WHAT YOU ARE ASKED TO DO:
From the records below, transcribe exactly the lines that begin at the line with "The version passed" and end at the line with "runs at n = 12.", both included.

AVAILABLE DATA:
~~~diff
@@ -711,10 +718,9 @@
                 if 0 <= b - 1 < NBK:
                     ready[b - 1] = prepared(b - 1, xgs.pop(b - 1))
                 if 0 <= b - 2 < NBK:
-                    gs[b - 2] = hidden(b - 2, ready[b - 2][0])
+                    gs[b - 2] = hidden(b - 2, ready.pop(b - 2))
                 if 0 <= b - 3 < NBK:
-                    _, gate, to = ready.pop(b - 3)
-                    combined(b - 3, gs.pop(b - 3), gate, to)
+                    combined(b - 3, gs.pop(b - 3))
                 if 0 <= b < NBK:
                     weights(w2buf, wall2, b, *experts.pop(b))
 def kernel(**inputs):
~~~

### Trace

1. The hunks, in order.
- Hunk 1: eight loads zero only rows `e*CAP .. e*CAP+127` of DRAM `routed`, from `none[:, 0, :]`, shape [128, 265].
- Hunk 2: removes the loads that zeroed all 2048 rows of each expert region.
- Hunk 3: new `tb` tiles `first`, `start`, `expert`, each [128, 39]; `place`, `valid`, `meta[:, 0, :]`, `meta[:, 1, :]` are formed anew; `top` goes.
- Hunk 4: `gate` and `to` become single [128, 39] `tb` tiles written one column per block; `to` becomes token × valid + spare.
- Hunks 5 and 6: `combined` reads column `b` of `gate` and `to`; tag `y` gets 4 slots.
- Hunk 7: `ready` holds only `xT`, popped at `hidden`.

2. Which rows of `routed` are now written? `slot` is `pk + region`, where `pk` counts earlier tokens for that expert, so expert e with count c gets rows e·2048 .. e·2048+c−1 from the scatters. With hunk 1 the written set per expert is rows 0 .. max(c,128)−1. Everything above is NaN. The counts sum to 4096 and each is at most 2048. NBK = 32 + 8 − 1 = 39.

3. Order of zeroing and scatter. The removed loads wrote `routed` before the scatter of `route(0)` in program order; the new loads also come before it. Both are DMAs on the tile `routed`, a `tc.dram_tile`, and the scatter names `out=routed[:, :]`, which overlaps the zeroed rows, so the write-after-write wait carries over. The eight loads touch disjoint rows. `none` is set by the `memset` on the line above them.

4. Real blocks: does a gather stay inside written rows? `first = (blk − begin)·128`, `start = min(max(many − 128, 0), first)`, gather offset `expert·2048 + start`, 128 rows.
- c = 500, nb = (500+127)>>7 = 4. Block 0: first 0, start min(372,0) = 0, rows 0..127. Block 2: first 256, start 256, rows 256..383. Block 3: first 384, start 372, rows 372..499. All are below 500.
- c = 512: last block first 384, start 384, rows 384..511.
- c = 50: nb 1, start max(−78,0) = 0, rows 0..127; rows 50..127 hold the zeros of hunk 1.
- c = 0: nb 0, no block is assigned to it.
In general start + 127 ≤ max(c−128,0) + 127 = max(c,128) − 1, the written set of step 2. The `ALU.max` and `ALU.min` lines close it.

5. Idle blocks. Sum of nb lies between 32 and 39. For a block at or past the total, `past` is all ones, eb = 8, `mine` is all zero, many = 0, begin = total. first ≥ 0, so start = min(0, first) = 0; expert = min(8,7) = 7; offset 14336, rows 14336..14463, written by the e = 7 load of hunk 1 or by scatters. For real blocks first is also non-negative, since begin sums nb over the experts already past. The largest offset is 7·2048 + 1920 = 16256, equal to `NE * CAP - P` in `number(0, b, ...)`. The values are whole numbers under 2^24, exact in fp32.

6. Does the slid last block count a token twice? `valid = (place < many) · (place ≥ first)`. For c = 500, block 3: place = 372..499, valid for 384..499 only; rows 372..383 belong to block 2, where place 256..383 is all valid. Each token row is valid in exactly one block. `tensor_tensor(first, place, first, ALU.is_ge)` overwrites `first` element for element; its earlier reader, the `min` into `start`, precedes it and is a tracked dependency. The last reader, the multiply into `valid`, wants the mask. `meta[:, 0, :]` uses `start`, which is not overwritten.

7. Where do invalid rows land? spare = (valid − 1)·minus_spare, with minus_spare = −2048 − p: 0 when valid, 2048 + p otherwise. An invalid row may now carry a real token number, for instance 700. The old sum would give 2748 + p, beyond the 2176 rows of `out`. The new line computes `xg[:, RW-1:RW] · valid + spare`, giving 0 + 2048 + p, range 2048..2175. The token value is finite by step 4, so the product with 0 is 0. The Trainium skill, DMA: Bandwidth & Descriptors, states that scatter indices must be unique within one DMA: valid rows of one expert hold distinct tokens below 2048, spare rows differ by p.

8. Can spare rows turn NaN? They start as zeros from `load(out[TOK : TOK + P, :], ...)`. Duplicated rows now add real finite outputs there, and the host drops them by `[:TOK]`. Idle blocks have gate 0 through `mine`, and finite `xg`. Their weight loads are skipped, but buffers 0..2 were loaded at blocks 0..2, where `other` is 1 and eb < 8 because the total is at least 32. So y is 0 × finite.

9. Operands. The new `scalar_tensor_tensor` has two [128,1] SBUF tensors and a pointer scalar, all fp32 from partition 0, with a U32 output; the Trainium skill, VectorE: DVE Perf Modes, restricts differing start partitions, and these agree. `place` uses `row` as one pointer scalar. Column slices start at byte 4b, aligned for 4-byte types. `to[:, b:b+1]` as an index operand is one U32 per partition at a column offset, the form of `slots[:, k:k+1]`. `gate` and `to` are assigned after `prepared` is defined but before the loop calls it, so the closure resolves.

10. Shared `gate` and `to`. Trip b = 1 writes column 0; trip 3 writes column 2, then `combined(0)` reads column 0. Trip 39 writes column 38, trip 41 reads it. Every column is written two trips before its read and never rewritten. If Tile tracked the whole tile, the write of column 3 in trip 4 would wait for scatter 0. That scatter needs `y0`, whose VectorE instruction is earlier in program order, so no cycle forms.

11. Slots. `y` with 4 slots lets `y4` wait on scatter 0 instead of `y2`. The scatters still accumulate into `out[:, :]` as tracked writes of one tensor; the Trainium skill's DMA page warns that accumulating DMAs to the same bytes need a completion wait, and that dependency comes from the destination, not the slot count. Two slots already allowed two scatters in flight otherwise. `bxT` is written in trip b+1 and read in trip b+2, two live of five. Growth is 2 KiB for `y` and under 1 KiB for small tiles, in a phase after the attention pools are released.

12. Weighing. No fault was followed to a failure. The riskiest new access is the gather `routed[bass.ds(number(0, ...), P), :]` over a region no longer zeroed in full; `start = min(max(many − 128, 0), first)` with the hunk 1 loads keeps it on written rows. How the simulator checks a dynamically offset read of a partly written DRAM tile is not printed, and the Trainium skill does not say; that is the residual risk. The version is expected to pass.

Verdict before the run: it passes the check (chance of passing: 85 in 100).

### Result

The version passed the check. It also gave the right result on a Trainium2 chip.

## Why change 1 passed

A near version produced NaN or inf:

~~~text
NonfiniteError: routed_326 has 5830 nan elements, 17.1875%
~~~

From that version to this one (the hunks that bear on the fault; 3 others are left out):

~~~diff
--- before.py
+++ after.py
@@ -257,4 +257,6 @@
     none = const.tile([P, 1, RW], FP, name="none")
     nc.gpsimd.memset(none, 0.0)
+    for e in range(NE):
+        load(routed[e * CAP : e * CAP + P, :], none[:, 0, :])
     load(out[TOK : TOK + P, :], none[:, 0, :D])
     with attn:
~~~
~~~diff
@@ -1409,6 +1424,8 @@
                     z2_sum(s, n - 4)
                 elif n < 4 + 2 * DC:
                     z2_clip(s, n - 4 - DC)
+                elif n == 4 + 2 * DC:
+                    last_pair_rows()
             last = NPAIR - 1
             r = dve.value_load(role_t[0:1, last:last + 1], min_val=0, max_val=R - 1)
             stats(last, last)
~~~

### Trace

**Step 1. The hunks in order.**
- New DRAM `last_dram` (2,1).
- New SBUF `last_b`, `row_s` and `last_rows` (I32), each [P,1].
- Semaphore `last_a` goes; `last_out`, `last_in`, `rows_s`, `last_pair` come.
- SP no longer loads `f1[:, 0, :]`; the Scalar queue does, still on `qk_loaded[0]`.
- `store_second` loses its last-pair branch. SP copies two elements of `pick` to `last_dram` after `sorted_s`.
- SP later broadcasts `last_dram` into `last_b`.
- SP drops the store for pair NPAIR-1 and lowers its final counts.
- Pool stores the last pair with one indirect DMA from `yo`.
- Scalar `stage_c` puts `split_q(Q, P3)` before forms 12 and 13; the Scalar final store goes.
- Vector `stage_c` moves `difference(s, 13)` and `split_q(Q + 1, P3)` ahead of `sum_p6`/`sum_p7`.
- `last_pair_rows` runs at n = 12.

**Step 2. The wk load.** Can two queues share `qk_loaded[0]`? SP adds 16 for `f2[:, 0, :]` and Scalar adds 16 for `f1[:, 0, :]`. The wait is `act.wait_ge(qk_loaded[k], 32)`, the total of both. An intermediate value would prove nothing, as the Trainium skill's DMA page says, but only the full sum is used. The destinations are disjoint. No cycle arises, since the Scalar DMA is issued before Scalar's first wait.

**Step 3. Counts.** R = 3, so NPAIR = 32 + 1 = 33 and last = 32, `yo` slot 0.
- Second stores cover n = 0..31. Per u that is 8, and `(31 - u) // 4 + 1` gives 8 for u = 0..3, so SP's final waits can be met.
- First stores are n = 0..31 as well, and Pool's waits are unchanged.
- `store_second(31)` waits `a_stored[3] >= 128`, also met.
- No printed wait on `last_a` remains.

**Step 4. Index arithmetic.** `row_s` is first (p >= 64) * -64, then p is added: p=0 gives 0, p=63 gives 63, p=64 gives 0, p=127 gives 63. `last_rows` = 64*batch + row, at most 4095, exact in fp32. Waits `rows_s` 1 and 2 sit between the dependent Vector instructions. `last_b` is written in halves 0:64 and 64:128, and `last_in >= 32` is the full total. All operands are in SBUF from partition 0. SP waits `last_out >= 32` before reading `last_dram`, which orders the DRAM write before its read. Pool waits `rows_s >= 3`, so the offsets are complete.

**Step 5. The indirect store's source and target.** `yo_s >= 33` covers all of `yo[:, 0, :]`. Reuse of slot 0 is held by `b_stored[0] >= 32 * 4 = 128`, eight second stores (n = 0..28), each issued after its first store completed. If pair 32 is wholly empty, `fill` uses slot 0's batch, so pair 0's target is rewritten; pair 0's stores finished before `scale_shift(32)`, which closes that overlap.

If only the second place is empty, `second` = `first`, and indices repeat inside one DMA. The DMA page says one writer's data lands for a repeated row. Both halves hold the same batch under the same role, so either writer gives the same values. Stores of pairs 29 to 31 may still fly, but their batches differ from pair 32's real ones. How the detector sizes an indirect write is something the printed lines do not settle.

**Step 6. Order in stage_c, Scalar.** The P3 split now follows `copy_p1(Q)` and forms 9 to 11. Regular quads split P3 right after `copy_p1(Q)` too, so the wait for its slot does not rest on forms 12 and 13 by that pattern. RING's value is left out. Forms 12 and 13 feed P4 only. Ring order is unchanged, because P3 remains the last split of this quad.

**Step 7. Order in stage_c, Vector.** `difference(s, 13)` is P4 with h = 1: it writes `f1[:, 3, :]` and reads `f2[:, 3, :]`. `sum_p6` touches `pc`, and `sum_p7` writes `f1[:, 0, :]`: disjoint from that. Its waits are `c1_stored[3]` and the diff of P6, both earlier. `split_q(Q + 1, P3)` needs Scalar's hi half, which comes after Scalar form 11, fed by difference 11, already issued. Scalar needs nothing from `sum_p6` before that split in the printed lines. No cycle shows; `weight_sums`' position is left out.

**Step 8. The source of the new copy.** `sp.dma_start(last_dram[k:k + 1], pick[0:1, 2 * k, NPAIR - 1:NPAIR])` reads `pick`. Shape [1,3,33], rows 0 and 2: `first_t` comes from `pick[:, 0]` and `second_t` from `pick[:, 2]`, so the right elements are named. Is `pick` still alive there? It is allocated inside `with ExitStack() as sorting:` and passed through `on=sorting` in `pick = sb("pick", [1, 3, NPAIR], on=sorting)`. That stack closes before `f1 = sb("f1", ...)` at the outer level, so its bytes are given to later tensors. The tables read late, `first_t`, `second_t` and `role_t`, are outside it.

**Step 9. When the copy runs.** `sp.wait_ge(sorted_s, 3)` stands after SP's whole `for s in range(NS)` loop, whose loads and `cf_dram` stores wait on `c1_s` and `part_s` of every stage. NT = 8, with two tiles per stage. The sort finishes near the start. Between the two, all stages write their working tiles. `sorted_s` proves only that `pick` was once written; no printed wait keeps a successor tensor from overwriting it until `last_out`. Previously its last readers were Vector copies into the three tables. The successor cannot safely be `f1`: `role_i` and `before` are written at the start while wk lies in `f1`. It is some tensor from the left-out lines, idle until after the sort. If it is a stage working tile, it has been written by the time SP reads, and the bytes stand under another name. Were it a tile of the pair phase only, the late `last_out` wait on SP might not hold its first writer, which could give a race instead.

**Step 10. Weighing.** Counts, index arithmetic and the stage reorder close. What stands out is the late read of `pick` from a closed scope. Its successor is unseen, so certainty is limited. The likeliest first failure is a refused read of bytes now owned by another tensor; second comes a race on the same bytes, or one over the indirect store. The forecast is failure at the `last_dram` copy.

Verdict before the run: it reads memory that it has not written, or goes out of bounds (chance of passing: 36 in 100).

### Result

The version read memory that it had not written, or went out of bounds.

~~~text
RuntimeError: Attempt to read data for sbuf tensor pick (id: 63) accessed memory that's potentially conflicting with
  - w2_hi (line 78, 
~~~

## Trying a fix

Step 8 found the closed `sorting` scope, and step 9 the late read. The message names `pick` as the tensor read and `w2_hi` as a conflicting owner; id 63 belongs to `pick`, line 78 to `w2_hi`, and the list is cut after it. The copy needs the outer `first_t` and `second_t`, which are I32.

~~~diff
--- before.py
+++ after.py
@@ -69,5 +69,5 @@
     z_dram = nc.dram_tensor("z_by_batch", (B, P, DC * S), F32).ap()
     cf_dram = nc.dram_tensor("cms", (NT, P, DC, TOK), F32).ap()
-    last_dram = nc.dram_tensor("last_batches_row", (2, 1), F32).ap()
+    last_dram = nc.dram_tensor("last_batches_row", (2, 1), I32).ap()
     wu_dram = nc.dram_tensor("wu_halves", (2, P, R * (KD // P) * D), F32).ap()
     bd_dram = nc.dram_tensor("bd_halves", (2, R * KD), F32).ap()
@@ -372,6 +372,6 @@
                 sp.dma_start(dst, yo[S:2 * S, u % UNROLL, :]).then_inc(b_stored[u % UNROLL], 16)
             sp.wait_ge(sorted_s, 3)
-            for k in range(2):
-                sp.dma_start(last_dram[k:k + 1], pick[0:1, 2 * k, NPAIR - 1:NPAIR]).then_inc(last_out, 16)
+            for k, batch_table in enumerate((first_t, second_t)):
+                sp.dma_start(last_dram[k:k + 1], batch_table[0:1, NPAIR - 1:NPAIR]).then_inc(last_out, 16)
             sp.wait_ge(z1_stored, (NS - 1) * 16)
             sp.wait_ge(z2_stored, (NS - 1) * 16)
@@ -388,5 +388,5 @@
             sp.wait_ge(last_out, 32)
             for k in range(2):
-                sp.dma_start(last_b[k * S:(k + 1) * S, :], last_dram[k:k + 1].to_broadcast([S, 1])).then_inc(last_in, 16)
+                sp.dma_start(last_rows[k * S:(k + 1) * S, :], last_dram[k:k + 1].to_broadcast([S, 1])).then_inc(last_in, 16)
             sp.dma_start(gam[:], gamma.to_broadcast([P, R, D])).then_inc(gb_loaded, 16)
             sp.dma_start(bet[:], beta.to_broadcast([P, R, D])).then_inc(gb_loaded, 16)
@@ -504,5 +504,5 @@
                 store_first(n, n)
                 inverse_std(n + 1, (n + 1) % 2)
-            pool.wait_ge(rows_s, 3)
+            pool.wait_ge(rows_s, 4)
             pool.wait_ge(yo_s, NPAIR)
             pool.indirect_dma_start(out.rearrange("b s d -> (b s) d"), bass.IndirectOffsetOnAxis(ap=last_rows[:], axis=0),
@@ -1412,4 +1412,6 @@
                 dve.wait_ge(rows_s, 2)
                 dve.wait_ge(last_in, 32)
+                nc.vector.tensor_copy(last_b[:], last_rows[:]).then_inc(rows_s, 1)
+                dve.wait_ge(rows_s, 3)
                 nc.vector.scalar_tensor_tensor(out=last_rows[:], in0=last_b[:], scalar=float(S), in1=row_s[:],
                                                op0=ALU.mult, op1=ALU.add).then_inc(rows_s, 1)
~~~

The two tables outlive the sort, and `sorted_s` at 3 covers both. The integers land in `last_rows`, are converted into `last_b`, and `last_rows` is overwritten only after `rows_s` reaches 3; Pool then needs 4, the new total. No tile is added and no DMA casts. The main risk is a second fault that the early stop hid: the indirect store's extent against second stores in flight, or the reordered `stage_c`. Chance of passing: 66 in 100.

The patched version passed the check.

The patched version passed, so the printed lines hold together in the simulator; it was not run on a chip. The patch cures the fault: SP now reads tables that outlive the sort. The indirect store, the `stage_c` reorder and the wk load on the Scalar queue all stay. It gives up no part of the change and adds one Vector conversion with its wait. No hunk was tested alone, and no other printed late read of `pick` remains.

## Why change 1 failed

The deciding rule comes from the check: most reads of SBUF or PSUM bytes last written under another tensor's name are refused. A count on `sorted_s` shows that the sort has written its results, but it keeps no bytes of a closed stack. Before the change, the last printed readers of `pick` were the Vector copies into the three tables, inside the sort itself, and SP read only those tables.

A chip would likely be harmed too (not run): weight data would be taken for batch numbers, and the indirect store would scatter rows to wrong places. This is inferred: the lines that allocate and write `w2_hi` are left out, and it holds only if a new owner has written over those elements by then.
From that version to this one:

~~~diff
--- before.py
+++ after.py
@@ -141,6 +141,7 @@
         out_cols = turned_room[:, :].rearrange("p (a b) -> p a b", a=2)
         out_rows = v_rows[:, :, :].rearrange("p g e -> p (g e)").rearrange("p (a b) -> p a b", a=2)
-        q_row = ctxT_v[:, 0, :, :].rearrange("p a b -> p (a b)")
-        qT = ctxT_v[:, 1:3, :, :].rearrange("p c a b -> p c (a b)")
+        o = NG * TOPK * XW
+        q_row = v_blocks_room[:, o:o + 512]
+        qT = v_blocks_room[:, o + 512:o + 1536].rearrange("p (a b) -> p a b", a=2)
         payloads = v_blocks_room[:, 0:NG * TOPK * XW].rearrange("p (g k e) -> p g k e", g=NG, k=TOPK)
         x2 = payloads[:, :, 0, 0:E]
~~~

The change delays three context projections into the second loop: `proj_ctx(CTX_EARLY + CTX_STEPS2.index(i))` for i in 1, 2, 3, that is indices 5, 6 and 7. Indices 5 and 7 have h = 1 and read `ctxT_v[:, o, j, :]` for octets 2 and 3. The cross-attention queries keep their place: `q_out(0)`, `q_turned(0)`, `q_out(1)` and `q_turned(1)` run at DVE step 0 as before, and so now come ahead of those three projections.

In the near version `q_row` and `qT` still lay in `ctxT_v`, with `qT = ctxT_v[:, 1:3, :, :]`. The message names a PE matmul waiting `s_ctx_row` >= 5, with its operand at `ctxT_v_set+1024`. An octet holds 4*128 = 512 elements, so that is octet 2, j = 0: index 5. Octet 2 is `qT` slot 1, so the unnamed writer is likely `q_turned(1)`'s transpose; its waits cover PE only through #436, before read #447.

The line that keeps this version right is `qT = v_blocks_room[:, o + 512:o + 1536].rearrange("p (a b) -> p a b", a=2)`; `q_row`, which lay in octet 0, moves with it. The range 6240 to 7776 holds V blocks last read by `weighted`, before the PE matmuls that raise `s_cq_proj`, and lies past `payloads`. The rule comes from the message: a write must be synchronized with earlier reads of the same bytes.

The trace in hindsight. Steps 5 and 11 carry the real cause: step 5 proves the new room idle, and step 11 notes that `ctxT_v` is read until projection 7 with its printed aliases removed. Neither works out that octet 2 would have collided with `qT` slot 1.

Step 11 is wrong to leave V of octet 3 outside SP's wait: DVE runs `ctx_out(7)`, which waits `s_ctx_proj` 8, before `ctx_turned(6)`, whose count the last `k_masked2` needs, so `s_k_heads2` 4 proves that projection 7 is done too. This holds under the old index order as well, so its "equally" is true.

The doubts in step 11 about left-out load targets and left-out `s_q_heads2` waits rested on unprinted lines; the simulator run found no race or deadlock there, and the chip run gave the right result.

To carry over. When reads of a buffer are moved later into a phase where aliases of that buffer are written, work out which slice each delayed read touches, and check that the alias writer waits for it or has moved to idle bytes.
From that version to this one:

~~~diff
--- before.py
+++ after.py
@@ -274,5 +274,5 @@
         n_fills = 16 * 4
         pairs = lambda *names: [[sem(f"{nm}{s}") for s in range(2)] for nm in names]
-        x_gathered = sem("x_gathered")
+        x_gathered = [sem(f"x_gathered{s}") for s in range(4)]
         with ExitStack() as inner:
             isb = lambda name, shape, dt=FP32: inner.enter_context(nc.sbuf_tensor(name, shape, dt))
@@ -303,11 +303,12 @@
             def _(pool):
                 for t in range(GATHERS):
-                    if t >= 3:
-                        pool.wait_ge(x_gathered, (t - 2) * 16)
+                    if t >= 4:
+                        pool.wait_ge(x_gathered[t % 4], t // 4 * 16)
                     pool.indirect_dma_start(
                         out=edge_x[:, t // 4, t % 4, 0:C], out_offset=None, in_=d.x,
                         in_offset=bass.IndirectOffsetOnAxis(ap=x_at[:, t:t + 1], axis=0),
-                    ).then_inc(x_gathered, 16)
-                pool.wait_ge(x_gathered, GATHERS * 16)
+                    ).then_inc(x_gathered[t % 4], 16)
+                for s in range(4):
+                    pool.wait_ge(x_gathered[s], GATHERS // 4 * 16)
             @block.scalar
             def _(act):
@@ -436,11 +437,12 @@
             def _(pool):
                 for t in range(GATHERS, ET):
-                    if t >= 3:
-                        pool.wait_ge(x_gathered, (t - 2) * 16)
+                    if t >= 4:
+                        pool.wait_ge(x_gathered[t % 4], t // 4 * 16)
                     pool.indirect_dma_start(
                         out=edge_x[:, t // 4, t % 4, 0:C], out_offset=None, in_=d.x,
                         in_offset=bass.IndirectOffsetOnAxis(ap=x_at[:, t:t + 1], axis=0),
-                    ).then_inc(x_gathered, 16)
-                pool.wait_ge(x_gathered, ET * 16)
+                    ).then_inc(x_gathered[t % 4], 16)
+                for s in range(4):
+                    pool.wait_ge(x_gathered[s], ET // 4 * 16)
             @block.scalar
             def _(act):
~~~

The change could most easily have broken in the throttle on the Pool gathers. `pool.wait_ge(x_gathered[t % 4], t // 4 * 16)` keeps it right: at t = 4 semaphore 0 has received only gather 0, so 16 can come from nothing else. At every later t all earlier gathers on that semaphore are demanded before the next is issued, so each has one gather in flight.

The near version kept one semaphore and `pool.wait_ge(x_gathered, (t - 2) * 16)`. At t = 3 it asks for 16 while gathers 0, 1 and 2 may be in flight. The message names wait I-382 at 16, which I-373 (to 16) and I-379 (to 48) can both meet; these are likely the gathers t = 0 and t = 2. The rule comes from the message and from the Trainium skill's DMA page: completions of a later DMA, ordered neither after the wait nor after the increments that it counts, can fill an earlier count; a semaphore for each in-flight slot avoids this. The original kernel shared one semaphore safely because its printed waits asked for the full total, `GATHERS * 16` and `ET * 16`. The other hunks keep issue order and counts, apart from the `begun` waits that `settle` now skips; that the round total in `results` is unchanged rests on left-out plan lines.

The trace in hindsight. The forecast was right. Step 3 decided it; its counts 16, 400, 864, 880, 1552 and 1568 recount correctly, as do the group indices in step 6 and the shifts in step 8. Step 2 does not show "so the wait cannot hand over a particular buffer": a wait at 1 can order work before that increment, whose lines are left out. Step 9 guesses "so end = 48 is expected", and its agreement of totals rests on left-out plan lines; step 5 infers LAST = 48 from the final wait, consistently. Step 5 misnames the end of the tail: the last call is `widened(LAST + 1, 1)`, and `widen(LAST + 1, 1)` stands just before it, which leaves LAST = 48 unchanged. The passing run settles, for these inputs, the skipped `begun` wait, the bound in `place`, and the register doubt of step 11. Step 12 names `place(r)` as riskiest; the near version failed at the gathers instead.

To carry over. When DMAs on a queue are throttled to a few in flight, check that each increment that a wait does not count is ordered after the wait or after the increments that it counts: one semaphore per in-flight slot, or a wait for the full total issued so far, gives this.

ANSWER FOR THIS EXERCISE:
The version passed the check. It also gave the right result on a Trainium2 chip.

## Why change 1 passed

A near version produced NaN or inf:

~~~text
NonfiniteError: routed_326 has 5830 nan elements, 17.1875%
~~~

From that version to this one (the hunks that bear on the fault; 3 others are left out):

~~~diff
--- before.py
+++ after.py
@@ -257,4 +257,6 @@
     none = const.tile([P, 1, RW], FP, name="none")
     nc.gpsimd.memset(none, 0.0)
+    for e in range(NE):
+        load(routed[e * CAP : e * CAP + P, :], none[:, 0, :])
     load(out[TOK : TOK + P, :], none[:, 0, :D])
     with attn:
~~~
~~~diff
@@ -1409,6 +1424,8 @@
                     z2_sum(s, n - 4)
                 elif n < 4 + 2 * DC:
                     z2_clip(s, n - 4 - DC)
+                elif n == 4 + 2 * DC:
+                    last_pair_rows()
             last = NPAIR - 1
             r = dve.value_load(role_t[0:1, last:last + 1], min_val=0, max_val=R - 1)
             stats(last, last)
~~~

### Trace

**Step 1. The hunks in order.**
- New DRAM `last_dram` (2,1).
- New SBUF `last_b`, `row_s` and `last_rows` (I32), each [P,1].
- Semaphore `last_a` goes; `last_out`, `last_in`, `rows_s`, `last_pair` come.
- SP no longer loads `f1[:, 0, :]`; the Scalar queue does, still on `qk_loaded[0]`.
- `store_second` loses its last-pair branch. SP copies two elements of `pick` to `last_dram` after `sorted_s`.
- SP later broadcasts `last_dram` into `last_b`.
- SP drops the store for pair NPAIR-1 and lowers its final counts.
- Pool stores the last pair with one indirect DMA from `yo`.
- Scalar `stage_c` puts `split_q(Q, P3)` before forms 12 and 13; the Scalar final store goes.
- Vector `stage_c` moves `difference(s, 13)` and `split_q(Q + 1, P3)` ahead of `sum_p6`/`sum_p7`.
- `last_pair_rows` runs at n = 12.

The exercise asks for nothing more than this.